Os adolescentes se atrapalham com uma pesada viga de madeira que serve como mastro central do que é essencialmente uma grande lona de circo. Eles a encontraram na I-85, estendida em uma vala perto de uma carreta capotada em cuja lateral havia a insígnia gasta de um gigante palhaço com a tinta descascada. Com uma circunferência de mais de 100 metros, a grande tenda de circo suja e puída — que cheira a mofo e excremento de animais — pareceu ao homem com o boné da John Deere a cobertura perfeita para uma área comum, um lugar para guardar os suprimentos, um lugar para manter a ordem, um lugar para manter alguma aparência de civilização.

— Cara… isso não vai segurar o peso — reclama um dos adolescentes, um garoto preguiçoso usando um casaco do Exército, chamado Scott Moon. Seu cabelo comprido louro pende sobre o rosto, e a respiração fica visível enquanto ele bufa e se esforça com os outros garotos góticos, cheios de tatuagens e piercings, de seu colégio.

— Pare de reclamar, vai segurar, sim — retruca o homem de boné com um grunhido. Seu nome é Chad Bingham, um dos homens de família do assentamento, pai de quatro meninas: uma de 7 anos, duas gêmeas de 9 e uma adolescente. Infeliz em seu casamento com uma garota submissa de Valdosta, Chad se considera um disciplinador rigoroso, exatamente como o pai era. Mas seu pai teve filhos homens e nunca precisou lidar com as coisas femininas sem sentido. Aliás, o pai
de Chad nunca teve que lidar com sacos apodrecidos de pus e carne morta que perseguem os vivos. Portanto, agora Chad assume o controle, o papel de macho alfa… porque, como dizia seu pai: “Alguém tem que fazê-lo.” Ele lança um olhar feroz para os garotos.

— Aguentem firme!

— Não vai ficar mais alto do que já está — resmunga um dos garotos góticos através de dentes cerrados.

— Você é que está alto — brinca Scott Moon, com uma risadinha abafada.

— Segurem firme! — ordena Chad.

— O quê?

— Eu disse para segurar FIRME essa merda! — Chad enfia um contrapino de metal através de uma ranhura na viga. As paredes externas do enorme pavilhão de lona tremulam no vento outonal, causando um estrondo, enquanto outros adolescentes correm em direção aos cantos mais afastados com vigas de sustentação menores.

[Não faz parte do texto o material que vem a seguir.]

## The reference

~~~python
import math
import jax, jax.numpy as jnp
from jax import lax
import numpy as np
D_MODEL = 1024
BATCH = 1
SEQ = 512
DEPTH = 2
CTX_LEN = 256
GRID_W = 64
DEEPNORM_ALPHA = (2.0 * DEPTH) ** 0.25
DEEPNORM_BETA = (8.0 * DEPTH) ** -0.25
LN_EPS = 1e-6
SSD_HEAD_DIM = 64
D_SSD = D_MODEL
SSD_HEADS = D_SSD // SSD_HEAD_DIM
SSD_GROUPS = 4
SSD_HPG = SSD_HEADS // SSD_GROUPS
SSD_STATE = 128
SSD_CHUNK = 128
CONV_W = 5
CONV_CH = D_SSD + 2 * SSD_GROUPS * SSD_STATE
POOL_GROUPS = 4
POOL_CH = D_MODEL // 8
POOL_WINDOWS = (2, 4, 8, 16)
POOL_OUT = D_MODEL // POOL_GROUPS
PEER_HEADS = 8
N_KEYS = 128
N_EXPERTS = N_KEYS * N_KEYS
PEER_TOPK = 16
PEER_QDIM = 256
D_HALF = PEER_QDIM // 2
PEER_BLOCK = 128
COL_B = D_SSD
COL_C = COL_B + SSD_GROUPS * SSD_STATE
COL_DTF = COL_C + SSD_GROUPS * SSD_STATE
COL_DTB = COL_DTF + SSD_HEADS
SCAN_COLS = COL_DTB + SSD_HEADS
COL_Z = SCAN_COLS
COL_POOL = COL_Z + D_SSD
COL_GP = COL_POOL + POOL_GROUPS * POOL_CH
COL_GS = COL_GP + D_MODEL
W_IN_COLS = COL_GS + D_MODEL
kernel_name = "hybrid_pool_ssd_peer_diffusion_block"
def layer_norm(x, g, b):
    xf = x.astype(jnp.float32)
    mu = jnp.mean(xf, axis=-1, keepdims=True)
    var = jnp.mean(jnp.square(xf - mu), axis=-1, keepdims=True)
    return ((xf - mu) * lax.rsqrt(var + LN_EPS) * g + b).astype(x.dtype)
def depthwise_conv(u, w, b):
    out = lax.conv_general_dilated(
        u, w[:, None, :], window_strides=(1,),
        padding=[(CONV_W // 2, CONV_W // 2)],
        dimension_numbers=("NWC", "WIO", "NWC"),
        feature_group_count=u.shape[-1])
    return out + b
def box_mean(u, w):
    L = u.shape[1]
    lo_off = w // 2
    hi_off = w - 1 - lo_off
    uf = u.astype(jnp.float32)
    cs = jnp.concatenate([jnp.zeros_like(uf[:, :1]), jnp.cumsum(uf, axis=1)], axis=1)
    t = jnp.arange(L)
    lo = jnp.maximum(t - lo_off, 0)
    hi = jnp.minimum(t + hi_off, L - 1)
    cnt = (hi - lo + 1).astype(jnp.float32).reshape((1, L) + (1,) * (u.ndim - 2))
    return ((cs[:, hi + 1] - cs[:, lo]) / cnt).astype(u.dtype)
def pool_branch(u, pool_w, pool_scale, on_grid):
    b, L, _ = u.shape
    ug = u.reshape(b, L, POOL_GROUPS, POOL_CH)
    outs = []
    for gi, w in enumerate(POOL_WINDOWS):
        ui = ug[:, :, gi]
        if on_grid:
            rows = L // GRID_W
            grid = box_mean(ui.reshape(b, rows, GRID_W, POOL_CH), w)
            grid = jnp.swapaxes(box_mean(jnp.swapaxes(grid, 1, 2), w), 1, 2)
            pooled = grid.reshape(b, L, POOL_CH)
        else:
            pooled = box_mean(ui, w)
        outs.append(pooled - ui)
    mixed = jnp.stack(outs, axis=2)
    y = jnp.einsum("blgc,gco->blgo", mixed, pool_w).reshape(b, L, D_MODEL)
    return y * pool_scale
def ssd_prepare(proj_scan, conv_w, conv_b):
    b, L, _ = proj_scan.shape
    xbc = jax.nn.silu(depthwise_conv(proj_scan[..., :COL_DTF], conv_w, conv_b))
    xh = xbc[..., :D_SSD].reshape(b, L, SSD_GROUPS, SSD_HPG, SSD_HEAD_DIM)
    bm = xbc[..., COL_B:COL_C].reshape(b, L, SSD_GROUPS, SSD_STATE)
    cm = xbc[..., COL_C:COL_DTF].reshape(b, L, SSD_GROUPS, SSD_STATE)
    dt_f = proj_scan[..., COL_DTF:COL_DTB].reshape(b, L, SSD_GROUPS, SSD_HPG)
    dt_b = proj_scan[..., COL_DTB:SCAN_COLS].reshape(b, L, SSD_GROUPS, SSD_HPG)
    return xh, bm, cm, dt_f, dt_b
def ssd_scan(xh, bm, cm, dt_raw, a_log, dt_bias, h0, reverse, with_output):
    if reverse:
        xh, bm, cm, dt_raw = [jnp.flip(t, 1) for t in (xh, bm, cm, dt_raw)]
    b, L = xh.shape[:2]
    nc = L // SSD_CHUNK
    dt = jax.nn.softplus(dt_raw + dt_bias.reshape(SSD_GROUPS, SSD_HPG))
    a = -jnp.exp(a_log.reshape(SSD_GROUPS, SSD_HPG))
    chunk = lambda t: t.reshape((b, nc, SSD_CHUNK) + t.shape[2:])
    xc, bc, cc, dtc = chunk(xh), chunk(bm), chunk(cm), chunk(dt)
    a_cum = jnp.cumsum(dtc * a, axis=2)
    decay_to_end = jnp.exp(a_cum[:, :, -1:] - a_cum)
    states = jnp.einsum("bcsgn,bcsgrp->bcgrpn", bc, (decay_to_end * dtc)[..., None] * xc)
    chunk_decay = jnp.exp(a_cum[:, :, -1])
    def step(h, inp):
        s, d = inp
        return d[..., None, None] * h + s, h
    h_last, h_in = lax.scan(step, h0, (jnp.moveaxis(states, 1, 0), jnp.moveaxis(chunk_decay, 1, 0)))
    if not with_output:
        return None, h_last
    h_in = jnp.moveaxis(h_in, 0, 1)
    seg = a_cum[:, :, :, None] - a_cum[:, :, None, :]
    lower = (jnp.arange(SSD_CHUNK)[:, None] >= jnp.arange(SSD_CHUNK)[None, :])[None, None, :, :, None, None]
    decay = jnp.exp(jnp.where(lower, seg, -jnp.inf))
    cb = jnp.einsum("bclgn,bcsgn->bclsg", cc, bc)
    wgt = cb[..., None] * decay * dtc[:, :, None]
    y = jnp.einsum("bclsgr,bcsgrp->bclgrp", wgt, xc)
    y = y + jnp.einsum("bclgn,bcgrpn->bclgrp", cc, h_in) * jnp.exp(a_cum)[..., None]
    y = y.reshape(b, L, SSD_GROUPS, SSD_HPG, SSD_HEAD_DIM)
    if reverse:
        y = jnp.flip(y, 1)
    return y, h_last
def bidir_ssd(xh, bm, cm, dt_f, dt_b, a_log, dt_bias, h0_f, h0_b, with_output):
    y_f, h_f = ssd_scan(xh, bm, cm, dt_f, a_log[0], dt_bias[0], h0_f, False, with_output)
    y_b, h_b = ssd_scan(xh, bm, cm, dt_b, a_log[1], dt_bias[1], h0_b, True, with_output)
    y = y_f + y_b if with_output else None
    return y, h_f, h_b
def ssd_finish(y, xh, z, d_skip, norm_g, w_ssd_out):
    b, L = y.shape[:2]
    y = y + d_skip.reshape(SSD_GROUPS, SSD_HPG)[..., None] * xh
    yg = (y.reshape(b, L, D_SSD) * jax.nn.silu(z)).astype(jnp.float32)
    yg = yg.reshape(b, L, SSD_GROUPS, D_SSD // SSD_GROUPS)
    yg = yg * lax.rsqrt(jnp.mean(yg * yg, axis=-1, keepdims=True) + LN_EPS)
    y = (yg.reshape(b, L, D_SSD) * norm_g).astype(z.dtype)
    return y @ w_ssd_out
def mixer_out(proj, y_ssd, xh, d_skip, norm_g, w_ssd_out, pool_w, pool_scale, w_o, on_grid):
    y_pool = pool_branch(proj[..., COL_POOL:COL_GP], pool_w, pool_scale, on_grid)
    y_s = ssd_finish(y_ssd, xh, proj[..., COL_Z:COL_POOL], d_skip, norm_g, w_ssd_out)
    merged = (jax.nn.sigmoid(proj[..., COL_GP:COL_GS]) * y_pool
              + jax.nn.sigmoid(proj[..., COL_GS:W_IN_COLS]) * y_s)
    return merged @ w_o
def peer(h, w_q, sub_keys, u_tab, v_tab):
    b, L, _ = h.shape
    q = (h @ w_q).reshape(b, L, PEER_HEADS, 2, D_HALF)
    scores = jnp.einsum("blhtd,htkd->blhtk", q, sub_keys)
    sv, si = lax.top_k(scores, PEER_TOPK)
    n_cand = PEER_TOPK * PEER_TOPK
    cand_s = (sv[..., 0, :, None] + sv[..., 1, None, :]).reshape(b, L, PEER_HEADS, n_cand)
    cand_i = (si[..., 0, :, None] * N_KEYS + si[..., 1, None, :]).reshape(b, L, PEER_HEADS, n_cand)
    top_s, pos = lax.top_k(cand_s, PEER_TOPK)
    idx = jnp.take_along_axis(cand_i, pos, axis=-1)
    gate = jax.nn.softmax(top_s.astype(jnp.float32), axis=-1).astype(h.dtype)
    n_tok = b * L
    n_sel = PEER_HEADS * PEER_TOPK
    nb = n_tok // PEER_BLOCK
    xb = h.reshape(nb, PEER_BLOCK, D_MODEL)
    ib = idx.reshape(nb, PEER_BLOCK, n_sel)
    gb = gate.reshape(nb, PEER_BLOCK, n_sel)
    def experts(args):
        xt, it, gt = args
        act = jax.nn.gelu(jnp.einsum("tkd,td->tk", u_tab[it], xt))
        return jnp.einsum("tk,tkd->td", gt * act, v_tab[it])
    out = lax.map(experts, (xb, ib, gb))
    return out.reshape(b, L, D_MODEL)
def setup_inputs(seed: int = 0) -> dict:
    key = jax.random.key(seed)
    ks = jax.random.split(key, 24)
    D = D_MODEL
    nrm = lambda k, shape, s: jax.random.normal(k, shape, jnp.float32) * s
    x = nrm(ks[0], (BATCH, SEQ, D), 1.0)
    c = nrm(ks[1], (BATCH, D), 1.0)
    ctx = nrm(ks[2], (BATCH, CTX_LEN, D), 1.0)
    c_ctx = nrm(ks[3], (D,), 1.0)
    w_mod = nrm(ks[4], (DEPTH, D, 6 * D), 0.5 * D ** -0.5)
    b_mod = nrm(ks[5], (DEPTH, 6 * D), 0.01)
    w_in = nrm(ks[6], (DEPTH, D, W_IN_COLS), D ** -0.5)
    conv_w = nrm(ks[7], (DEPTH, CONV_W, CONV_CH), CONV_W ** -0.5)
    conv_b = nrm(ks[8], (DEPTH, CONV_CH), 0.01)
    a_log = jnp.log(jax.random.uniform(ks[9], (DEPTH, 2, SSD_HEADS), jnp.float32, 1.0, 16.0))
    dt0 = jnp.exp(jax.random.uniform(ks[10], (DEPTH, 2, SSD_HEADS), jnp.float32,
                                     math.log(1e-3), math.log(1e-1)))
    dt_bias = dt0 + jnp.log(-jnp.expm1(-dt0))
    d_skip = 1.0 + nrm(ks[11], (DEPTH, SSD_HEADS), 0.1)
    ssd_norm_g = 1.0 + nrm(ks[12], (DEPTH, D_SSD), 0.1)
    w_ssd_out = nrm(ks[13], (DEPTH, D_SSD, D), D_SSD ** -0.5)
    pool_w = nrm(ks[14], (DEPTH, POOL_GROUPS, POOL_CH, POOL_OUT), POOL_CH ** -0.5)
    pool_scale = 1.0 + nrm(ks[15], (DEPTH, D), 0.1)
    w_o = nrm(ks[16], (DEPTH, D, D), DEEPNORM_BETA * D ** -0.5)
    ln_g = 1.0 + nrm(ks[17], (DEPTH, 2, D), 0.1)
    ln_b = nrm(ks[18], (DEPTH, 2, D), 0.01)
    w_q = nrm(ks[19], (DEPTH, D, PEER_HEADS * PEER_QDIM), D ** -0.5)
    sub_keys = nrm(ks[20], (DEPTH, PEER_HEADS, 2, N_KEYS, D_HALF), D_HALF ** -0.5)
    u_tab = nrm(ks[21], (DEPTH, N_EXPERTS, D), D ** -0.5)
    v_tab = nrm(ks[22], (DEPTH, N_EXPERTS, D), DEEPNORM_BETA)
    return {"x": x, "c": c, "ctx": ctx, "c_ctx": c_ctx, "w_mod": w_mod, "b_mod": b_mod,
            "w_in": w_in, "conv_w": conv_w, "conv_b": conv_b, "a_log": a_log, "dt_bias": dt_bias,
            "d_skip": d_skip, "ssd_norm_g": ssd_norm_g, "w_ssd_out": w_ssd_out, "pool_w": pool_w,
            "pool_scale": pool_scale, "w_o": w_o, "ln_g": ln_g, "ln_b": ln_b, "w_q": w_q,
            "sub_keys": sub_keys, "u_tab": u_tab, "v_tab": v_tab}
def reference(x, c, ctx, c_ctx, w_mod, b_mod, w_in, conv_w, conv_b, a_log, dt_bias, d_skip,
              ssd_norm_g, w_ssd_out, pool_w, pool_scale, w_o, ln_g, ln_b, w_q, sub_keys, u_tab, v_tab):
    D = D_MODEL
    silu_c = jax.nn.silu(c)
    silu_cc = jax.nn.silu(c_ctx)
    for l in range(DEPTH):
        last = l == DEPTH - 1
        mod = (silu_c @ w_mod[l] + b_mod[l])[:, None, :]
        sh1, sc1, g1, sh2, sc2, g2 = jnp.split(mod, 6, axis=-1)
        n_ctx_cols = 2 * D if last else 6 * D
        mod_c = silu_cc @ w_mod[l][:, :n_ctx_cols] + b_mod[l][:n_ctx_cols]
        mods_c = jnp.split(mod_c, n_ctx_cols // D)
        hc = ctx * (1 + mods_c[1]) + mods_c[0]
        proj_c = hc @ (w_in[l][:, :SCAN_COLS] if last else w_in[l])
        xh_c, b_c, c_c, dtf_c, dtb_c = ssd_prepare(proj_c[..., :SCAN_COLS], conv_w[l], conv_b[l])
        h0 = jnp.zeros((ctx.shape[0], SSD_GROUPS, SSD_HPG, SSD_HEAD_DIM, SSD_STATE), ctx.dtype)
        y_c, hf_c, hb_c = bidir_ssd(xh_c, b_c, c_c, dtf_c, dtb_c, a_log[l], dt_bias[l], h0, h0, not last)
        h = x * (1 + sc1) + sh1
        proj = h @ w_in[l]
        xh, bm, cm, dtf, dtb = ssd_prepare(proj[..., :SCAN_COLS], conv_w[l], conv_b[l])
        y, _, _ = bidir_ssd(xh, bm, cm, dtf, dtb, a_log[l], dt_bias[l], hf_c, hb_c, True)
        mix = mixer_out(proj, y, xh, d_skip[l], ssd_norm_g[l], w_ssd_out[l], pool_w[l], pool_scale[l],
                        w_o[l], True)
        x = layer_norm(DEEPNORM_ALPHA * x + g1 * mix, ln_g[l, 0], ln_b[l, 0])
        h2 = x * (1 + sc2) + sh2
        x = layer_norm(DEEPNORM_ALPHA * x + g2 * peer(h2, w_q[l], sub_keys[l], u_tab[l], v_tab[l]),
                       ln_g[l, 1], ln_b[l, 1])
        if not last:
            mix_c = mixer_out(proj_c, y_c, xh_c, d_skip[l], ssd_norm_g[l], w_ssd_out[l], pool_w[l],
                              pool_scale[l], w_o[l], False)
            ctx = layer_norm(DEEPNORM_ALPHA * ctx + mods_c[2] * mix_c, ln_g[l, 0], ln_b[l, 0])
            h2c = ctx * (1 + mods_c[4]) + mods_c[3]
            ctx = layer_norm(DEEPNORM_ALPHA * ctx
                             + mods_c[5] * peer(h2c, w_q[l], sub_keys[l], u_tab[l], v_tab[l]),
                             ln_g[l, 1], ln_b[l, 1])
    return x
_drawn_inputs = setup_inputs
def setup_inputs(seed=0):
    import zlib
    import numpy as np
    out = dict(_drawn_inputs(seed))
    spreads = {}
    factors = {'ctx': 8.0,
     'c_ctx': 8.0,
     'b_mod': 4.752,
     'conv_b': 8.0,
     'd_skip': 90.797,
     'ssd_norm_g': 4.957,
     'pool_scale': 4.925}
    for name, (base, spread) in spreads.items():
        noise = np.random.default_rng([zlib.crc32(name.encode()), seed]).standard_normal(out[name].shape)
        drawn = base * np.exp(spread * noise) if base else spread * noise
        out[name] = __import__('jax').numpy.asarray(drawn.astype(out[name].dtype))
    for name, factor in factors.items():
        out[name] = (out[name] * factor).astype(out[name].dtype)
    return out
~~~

Quando a grande cobertura toma forma e o panorama da clareira fica visível para Chad pela ampla abertura em uma das extremidades, seu olhar atravessa o capim marrom achatado do pasto, passando por carros com capôs abertos, por bandos de mães e filhos sentados no chão contando as magras provisões de frutinhas silvestres e detritos de máquinas de salgadinhos, pela meia dúzia de picapes repletas de bens materiais.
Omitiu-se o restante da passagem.